Cross-Layer Self-Health Management for Intelligent Autonomous Systems

The PhD project aims at new cross-layer reliability and self-health awareness technology for tomorrow's intelligent autonomous systems and IoT edge devices.

Today, with the rise of AI, the electronic systems gradually become intelligent enough to become self-aware and situation-aware. These two concepts are being extensively studied today with active research and development work ongoing both in academia and industry. An important aspect in Self-Awareness is the ability of the system to comprehend and maintain its fitness in context of its goals and decisions as well as to adapt the decisions in accordance to the system fitness and the current situation. This specific ability is understood as Self-Health Awareness, which is also the next emerging paradigm on the path starting from the classic passive Fault Tolerance through Error Resilience and Fault Detection Isolation and Recovery (FDIR) towards intelligent reliability/safety management solutions. At the same time Self-Health Awareness is the cornerstone of several emerging offspring research directions, such as:

• Self-Healing
• Self-Adaptation to Damage
• Instant Failure Avoidance
• System Health Management
• AI-Driven Adaptive Predictive Maintenance

These research directions will have to be stdudied by the PhD candidate with subsequent achievement of publishable progress beyound the state-of-the-art through research activities in collaboration with other PhD students and staff at the Department of Computer Systems.

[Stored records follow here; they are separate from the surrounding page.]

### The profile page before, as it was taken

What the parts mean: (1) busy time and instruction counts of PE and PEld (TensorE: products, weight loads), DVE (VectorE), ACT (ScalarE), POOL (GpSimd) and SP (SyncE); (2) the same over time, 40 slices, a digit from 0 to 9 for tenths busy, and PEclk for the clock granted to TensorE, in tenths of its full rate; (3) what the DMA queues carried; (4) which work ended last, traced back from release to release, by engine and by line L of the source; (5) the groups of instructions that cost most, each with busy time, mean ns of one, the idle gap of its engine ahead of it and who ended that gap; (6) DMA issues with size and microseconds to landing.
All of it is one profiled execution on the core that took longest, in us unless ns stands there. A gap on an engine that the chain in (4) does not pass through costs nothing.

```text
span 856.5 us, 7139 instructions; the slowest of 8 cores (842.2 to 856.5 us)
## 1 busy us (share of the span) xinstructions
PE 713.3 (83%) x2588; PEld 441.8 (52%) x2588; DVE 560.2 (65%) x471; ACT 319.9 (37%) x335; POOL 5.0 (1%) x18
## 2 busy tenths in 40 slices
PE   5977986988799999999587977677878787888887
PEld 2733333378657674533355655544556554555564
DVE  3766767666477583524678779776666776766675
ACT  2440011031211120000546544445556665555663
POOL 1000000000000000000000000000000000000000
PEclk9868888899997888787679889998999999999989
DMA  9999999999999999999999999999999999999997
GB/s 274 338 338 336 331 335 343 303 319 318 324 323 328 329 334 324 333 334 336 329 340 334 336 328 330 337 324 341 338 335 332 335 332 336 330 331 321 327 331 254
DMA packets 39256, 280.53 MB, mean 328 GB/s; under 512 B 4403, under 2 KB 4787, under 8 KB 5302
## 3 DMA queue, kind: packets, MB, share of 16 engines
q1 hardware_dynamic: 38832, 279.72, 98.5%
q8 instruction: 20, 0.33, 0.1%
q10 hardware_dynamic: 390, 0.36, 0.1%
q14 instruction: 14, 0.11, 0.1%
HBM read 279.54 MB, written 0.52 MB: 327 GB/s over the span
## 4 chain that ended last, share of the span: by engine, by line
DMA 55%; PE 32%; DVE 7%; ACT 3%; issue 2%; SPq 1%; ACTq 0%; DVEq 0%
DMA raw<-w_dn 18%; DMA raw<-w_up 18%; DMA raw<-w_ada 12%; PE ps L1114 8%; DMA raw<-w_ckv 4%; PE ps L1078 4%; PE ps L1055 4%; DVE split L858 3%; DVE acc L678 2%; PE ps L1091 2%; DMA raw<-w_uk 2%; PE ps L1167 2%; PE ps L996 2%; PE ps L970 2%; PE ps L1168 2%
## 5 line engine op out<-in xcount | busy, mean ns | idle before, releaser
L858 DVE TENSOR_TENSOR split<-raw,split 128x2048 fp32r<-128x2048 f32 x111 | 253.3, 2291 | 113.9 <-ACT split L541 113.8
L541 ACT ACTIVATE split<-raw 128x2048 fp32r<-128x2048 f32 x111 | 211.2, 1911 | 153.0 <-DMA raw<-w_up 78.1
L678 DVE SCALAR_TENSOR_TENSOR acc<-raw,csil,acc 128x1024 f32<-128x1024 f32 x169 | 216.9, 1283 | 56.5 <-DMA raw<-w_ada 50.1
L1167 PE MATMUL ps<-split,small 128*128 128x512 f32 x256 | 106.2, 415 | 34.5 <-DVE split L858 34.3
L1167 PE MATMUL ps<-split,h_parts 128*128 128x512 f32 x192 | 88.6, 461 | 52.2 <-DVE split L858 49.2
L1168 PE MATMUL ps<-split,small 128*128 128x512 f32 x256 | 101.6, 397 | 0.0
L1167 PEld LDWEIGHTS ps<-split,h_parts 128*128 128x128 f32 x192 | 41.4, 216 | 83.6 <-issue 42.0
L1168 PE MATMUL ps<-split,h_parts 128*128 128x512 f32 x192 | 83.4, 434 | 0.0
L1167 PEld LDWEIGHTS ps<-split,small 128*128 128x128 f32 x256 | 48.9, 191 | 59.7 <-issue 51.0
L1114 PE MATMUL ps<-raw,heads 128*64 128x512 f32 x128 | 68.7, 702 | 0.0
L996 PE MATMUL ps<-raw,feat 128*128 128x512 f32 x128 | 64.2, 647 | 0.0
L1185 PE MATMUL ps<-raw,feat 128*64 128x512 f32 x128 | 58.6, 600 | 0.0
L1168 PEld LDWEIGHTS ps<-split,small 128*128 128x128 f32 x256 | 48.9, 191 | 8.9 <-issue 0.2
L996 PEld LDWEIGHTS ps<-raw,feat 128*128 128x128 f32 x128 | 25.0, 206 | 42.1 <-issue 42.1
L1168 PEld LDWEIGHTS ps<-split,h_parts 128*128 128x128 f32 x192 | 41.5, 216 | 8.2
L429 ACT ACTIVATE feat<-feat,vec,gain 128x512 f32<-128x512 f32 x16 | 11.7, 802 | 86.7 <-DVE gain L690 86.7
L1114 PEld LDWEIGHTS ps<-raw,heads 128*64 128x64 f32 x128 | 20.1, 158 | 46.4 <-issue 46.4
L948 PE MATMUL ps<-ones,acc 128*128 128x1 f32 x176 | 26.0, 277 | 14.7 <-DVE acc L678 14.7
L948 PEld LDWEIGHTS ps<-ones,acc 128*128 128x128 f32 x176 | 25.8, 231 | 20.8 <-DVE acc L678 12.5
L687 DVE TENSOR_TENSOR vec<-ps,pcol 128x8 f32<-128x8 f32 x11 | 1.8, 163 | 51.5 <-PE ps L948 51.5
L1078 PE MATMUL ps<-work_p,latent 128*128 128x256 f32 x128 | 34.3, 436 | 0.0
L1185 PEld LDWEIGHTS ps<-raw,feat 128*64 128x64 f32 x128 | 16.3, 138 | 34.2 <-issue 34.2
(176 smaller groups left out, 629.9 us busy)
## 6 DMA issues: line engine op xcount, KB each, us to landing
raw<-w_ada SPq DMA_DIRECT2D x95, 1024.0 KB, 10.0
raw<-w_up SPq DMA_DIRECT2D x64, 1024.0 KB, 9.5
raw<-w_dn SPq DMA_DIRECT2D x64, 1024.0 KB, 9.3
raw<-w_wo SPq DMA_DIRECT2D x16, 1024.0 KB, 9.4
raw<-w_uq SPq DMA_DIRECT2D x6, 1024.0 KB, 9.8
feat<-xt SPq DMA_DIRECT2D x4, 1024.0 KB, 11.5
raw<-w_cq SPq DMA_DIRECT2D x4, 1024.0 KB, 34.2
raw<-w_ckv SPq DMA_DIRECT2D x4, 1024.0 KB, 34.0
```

It is commonly understood by the research community that a self-adaptation framework has to hierarchically and systematically span across all system levels being distributed throughout the systems of systems (SoS), such as Internet-of-Things (IoT) or satellite constellations down to the level of individual agents like CPSs, computers, embedded systems, down to electronic blocks, incl. sensors and actuators, down to individual microcontrollers, CPUs/GPUs, memories, FPGAs and even further down to their sub-modules and sub-units. The particular aim of this study is to develop and evaluate the bottom up approach starting from the micro level upwards.

We are looking for motivated individuals with a strong background in hardware design.

The applicants are expected to demonstrate:

• Relevant technical education and training (candidates with embedded systems backgrounds are preferred)
• Basic understanding of reliability and artificial intelligence concepts
• Good skills in VHDL or Verilog
• Ability to code in C/C++ or Python
• Familiarity in FPGA development tools
• Writing and communicating skills (English) that are compatible with an entry-level research position
• English language proficiency
• Research and/or professional experience ability and interest to collaborate across disciplines

TalTech is an equal opportunity university. Female candidates are particularly encouraged to apply.